Unveiling intratumoral heterogeneity and isocitrate dehydrogenase status in gliomas: a simultaneous fluorine-18 fluorodeoxyglucose PET/MRI study based on 2021 WHO classification

Objectives To evaluate the diagnostic utility of simultaneous fluorine-18 fluorodeoxyglucose ( 18 F-FDG) PET/MRI quantitative parameters in characterizing glioma heterogeneity and predicting isocitrate dehydrogenase (IDH) mutation status, based on the 2021 WHO Classification. Methods Twenty-five patients with histopathologically confirmed gliomas underwent preoperative simultaneous 18 F-FDG PET/MRI. Forty-one biopsy foci were analyzed. Maximum standardized uptake value (SUV max ), normalized SUV (nSUV) ratios, minimum apparent diffusion coefficient, perfusion index, and cerebral blood flow (CBF), were measured. Patients were stratified into low-grade and high-grade groups (including molecular glioblastoma), according to the 2021 WHO criteria. Generalized estimating equations (GEE) were used alongside standard nonparametric tests to account for clustered biopsy data.
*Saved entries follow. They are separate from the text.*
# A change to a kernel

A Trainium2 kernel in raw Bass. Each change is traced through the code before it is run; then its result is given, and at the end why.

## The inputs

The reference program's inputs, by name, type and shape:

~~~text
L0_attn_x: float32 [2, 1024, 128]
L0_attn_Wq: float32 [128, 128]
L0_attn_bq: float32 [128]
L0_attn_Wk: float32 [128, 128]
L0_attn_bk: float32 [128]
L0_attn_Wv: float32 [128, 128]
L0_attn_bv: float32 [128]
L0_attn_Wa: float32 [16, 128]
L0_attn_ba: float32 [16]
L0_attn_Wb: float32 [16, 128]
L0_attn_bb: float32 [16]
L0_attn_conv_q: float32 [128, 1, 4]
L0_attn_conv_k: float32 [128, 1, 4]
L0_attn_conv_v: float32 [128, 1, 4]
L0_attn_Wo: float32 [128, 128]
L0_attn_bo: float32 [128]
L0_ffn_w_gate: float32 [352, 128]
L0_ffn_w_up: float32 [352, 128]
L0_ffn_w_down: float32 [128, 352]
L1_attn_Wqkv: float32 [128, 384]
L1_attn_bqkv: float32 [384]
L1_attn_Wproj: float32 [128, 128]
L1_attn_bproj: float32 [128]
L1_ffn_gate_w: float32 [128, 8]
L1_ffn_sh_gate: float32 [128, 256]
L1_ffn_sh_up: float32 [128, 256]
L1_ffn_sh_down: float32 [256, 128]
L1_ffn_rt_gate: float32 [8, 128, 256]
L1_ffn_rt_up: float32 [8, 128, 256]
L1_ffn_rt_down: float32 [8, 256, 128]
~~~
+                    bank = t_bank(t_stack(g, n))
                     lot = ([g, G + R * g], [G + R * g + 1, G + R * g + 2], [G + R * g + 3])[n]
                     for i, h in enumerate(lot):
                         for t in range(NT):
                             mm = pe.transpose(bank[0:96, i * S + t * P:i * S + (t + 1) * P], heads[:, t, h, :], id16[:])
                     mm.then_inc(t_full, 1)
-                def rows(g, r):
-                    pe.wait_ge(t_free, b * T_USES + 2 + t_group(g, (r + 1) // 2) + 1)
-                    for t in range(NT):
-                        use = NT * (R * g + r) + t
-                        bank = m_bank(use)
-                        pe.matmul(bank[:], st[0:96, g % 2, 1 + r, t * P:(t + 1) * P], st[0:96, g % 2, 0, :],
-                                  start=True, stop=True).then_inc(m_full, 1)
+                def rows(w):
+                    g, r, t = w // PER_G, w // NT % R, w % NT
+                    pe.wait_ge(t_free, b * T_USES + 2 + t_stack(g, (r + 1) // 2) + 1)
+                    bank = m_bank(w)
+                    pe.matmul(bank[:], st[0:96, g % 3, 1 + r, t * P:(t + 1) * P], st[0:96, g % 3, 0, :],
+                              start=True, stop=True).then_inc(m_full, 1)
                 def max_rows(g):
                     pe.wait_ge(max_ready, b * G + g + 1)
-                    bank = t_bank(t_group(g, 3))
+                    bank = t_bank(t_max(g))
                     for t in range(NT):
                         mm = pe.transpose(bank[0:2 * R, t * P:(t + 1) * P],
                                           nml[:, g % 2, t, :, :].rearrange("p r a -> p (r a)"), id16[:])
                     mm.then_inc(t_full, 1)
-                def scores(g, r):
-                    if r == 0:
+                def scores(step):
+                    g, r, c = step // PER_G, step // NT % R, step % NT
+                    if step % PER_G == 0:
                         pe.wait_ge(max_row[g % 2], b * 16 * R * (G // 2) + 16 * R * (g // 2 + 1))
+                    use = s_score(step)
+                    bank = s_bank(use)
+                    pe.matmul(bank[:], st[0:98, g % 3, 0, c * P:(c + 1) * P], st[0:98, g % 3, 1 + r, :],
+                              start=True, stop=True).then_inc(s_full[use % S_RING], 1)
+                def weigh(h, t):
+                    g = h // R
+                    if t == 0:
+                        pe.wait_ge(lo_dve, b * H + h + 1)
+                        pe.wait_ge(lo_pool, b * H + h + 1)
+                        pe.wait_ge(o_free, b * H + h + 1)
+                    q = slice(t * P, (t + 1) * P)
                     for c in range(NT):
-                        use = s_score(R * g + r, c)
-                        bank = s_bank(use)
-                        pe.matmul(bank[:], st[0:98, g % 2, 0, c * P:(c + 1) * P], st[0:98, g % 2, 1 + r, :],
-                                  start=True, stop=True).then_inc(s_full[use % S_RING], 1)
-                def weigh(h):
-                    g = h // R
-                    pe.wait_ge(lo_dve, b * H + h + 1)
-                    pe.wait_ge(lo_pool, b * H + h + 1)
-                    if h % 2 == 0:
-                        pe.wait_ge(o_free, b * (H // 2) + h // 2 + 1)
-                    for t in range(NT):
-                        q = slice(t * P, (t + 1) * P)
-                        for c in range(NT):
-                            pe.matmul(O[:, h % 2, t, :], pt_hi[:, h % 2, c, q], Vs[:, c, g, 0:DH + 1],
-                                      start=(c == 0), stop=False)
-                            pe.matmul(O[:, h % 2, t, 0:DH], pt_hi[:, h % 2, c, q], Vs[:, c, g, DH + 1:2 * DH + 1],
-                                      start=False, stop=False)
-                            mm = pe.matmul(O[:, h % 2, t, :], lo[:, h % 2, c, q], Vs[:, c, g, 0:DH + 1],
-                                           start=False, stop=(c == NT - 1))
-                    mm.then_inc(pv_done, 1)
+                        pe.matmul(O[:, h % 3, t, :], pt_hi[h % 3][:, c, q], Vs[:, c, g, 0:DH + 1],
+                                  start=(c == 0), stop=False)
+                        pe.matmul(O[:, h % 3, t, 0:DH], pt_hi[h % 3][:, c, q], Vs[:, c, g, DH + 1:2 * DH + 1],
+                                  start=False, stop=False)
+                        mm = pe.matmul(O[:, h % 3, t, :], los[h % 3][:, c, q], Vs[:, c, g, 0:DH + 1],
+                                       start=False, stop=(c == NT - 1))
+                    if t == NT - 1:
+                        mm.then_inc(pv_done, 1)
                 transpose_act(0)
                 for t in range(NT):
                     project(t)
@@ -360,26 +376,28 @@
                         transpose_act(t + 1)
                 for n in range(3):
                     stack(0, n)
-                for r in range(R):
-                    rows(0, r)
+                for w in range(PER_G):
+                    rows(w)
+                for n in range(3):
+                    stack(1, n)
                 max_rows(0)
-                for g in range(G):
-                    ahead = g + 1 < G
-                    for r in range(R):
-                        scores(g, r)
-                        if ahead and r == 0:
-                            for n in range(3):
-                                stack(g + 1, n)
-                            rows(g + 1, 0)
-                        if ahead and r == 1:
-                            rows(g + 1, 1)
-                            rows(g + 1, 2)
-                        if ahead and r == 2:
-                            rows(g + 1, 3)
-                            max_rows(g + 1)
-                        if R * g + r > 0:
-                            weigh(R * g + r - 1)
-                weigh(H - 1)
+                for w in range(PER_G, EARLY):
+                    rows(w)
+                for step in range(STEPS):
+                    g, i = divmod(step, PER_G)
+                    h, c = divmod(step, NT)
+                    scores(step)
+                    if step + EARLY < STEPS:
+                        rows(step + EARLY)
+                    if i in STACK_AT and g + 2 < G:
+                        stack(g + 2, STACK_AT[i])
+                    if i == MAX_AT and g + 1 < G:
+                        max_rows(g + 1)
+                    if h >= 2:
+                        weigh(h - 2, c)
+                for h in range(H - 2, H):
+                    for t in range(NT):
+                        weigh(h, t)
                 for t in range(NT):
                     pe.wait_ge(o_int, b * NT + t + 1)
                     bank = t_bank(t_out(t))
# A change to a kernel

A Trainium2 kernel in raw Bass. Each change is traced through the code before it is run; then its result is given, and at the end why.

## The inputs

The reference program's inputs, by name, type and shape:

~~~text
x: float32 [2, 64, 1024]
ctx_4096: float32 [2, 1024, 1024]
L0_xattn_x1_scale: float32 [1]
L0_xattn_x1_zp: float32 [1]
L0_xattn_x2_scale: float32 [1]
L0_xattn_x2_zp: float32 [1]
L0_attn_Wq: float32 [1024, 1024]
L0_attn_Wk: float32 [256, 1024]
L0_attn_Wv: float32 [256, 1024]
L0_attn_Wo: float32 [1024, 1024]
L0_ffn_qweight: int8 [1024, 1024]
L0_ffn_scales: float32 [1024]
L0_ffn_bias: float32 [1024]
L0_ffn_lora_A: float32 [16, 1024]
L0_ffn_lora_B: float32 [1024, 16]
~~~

Results High-grade tumors exhibited significantly higher SUV and lower minimum apparent diffusion coefficient values compared to low-grade tumors ( P < 0.001). While perfusion parameters showed limited significance in standard unadjusted analyses, GEE analysis revealed them as highly significant predictors for high-grade status. IDH-wildtype (IDH-wt) tumors demonstrated significantly higher perfusion values ( P < 0.001) and tumor-to-white matter metabolic ratios (nSUV). Receiver operating characteristic analysis confirmed high diagnostic performance for SUV max area under the curve (AUC) = 0.938 and CBF (AUC = 0.875) in discriminating tumor grade. Similarly, nSUV1 (AUC = 0.873) and CBF (AUC = 0.825) proved effective for predicting IDH-wt status. Conclusion Simultaneous 18 F-FDG PET/MRI provides complementary metabolic and functional information for glioma characterization. When intratumoral heterogeneity is accounted for using GEE, perfusion parameters emerge as robust biomarkers for predicting high-grade histology and IDH-wt status. These findings support a multimodal approach to guide stereotactic biopsies to the most aggressive intratumoral foci.